TASK TO CARRY OUT>
Taking the line containing "## Why change 1 failed" as the first and the last line of the entries as the end, reproduce every line between them exactly, including both.

[Dataset records]
=-=-=-=-=

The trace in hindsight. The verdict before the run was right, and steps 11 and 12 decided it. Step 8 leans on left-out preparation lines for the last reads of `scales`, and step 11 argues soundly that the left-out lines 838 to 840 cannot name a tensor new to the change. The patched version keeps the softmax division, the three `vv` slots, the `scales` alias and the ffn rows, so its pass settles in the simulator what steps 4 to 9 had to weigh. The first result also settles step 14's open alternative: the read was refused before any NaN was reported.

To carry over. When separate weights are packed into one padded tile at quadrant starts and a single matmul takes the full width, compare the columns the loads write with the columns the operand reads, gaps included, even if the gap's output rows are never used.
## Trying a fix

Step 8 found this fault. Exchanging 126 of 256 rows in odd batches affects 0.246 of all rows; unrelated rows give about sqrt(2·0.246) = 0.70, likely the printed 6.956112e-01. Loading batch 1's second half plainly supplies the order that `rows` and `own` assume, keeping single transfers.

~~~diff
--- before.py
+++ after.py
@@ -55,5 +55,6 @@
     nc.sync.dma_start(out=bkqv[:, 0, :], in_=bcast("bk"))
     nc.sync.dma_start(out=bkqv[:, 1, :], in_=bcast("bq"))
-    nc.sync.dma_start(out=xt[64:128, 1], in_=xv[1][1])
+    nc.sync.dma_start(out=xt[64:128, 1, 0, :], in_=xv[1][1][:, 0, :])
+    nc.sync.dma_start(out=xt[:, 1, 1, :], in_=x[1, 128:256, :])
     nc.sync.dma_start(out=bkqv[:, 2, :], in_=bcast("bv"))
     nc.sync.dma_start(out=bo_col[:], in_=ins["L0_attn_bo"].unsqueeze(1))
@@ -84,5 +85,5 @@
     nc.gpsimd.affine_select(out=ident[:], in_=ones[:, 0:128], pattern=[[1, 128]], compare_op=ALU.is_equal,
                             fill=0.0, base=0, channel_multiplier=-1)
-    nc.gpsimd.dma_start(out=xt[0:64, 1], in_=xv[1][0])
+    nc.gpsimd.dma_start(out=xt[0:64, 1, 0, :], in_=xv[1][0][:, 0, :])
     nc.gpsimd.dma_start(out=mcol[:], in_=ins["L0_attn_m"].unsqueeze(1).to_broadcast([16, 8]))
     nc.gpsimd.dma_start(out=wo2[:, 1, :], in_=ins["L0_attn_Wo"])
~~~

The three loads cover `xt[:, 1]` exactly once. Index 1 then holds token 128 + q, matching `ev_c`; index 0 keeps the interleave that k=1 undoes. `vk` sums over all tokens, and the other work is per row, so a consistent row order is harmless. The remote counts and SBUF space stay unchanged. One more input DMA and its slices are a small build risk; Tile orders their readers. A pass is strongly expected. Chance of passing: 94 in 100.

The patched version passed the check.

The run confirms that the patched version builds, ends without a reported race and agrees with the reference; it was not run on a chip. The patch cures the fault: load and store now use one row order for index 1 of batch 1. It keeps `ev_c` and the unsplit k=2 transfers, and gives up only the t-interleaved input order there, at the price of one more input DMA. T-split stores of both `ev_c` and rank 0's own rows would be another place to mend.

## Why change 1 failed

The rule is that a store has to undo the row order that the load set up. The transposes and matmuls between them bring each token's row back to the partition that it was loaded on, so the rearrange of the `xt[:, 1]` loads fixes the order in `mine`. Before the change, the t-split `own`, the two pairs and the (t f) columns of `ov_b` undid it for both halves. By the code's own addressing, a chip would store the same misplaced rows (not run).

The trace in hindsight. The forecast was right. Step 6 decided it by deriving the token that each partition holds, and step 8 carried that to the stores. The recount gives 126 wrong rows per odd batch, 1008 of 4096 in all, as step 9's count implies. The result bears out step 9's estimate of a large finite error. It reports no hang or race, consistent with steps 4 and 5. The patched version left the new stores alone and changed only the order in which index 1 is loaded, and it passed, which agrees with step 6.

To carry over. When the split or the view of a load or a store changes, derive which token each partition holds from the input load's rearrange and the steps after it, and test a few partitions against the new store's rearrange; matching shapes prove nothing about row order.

=-=-=-=-=

SOLVED EXERCISE>
## Why change 1 failed

The rule is that a store has to undo the row order that the load set up. The transposes and matmuls between them bring each token's row back to the partition that it was loaded on, so the rearrange of the `xt[:, 1]` loads fixes the order in `mine`. Before the change, the t-split `own`, the two pairs and the (t f) columns of `ov_b` undid it for both halves. By the code's own addressing, a chip would store the same misplaced rows (not run).

The trace in hindsight. The forecast was right. Step 6 decided it by deriving the token that each partition holds, and step 8 carried that to the stores. The recount gives 126 wrong rows per odd batch, 1008 of 4096 in all, as step 9's count implies. The result bears out step 9's estimate of a large finite error. It reports no hang or race, consistent with steps 4 and 5. The patched version left the new stores alone and changed only the order in which index 1 is loaded, and it passed, which agrees with step 6.

To carry over. When the split or the view of a load or a store changes, derive which token each partition holds from the input load's rearrange and the steps after it, and test a few partitions against the new store's rearrange; matching shapes prove nothing about row order.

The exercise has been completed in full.